On the morning of the visit, Stephen was working on what he described as the lightest boat the yard has ever built. It is a very small tender, commissioned for an owner whose larger vessel is being sailed to Corfu. The design requirement is exact: the tender has to be light enough to live at the top of the larger boat’s mast while the boat is at sea, and it has to be stiff and durable enough to be lowered at anchor, rowed or motored to a Greek shoreline, and returned to the mast without complaint. Every gram of weight matters. Stephen had the shell on trestles and was planing it to a skin that looked, from outside, perilously thin and, from the feel of it as I walked past, precisely controlled.
He did not stop to explain while he was working. He planed, set, checked, moved on. The rhythm was quick, attentive, and entirely unperformed. If you asked him a question he answered briefly, without looking up. The photographs from the morning are not posed photographs of a craftsman with his work. They are photographs of a craftsman at his work.
Stephen has three sons. Two of them, he told me during the morning, are already interested in coming into the yard as apprentices. They are, in his own phrase, old enough now that the start is likely to come very soon. That sentence is what turns Dennett from a two-generation family firm into a three-generation apprenticeship chain visibly forming. Michael taught Stephen. Stephen is about to begin teaching at least two of his own sons.
If the pattern Michael ran with Stephen - the slow, continuous, domestic-scale apprenticeship that begins before school age and continues without pause into adulthood - repeats, the yard will be four generations deep by the time Michael’s grandsons are running it, counting back from Michael’s own teachers in the 1960s Surrey yards.

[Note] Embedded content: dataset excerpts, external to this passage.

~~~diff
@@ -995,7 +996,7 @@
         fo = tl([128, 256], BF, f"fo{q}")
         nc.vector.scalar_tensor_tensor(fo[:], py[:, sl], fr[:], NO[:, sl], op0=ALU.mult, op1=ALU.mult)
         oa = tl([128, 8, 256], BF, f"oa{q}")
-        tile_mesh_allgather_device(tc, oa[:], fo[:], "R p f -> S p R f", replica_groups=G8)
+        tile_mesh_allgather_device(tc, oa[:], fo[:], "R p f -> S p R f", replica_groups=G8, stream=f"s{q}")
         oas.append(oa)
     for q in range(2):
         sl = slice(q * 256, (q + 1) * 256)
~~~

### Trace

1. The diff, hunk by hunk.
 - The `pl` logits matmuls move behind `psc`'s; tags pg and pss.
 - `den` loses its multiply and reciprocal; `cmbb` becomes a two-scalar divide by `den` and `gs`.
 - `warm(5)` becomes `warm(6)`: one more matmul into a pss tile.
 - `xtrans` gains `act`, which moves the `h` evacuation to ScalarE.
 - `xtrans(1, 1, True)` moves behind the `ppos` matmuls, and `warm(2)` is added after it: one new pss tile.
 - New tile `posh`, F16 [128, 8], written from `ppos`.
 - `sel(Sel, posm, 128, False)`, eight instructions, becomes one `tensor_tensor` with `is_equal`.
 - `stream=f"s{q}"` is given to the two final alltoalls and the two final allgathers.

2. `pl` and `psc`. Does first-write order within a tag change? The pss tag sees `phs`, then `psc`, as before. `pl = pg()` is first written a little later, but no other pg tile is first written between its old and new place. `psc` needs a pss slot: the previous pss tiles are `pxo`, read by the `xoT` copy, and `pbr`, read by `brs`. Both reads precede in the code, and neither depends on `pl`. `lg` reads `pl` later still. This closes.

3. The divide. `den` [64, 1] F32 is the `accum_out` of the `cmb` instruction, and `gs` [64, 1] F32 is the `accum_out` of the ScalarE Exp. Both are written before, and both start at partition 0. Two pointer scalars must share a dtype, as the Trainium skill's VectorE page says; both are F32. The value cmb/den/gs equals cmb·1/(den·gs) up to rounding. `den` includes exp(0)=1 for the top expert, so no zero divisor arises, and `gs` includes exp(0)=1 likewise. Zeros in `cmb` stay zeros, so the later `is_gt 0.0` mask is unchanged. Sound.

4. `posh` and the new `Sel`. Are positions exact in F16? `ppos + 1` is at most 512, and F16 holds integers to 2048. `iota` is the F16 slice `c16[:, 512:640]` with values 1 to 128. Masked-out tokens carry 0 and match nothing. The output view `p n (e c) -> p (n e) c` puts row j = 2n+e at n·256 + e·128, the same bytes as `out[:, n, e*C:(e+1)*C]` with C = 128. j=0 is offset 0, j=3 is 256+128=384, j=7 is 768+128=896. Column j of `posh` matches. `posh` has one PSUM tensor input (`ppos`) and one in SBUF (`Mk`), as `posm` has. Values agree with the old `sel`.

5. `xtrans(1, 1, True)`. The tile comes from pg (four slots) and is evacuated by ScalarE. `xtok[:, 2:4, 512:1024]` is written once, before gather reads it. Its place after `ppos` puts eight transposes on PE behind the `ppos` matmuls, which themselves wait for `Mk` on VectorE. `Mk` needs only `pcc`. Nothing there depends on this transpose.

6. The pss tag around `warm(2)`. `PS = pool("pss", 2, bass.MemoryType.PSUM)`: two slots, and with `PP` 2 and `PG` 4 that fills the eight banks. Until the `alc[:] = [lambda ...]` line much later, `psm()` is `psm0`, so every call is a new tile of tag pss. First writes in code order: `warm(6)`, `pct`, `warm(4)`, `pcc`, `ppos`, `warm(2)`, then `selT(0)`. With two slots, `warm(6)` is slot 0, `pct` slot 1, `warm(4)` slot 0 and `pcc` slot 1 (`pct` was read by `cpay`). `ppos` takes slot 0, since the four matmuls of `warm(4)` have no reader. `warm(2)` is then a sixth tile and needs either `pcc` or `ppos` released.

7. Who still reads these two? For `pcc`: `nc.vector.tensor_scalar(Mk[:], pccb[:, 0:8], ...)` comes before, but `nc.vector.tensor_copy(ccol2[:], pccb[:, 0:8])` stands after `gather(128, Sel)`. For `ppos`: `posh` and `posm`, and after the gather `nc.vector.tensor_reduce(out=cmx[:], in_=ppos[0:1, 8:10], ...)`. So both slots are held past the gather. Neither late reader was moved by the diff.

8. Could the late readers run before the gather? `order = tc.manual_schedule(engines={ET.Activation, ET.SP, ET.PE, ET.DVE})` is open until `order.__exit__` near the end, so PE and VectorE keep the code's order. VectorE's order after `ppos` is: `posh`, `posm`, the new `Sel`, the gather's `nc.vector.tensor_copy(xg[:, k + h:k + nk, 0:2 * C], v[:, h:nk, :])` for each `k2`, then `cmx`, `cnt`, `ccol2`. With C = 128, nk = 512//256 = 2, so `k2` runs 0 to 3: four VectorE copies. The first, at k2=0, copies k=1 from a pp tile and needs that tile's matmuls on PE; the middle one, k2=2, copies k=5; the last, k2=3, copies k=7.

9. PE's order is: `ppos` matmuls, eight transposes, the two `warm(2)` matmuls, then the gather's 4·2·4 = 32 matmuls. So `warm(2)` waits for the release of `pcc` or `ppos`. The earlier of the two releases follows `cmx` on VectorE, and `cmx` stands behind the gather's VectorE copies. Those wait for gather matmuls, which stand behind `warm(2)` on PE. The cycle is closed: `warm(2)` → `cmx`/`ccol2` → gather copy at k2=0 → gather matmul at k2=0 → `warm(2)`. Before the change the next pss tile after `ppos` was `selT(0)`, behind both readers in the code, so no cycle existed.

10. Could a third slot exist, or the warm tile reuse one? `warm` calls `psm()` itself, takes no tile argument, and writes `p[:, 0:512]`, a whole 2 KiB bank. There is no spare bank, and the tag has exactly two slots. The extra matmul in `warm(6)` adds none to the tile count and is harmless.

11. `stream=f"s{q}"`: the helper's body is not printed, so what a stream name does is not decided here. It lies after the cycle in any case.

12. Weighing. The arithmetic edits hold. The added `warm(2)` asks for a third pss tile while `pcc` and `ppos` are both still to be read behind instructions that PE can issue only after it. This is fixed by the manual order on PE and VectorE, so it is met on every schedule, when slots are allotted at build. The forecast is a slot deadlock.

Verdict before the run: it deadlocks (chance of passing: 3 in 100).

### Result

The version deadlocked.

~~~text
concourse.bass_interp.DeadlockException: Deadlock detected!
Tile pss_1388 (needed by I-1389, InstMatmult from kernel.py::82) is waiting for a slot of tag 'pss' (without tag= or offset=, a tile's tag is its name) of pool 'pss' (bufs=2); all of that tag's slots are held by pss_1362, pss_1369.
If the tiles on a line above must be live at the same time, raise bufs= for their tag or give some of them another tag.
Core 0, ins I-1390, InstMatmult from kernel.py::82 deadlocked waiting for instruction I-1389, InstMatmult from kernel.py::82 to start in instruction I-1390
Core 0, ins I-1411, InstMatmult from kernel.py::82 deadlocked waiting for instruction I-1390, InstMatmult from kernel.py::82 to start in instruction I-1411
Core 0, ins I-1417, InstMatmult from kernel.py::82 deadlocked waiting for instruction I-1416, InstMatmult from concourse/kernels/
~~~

The archive has documented Dennett Boat Builders across a single working morning, 23 April 2026. Because Dennett is a working yard and not a workshop of contemplative tempo, the archive’s record of Stephen will never be complete in a single visit. He is documented here as he was on the morning: restoring the Little Ships, building the Corfu tender, narrating the yard, directing the day’s work, standing briefly for a portrait beside his father, and about to induct the next generation of the family into the trade. The archive will return to Dennett on a longer cycle to document the arrival of Stephen’s sons and the first years of their apprenticeship.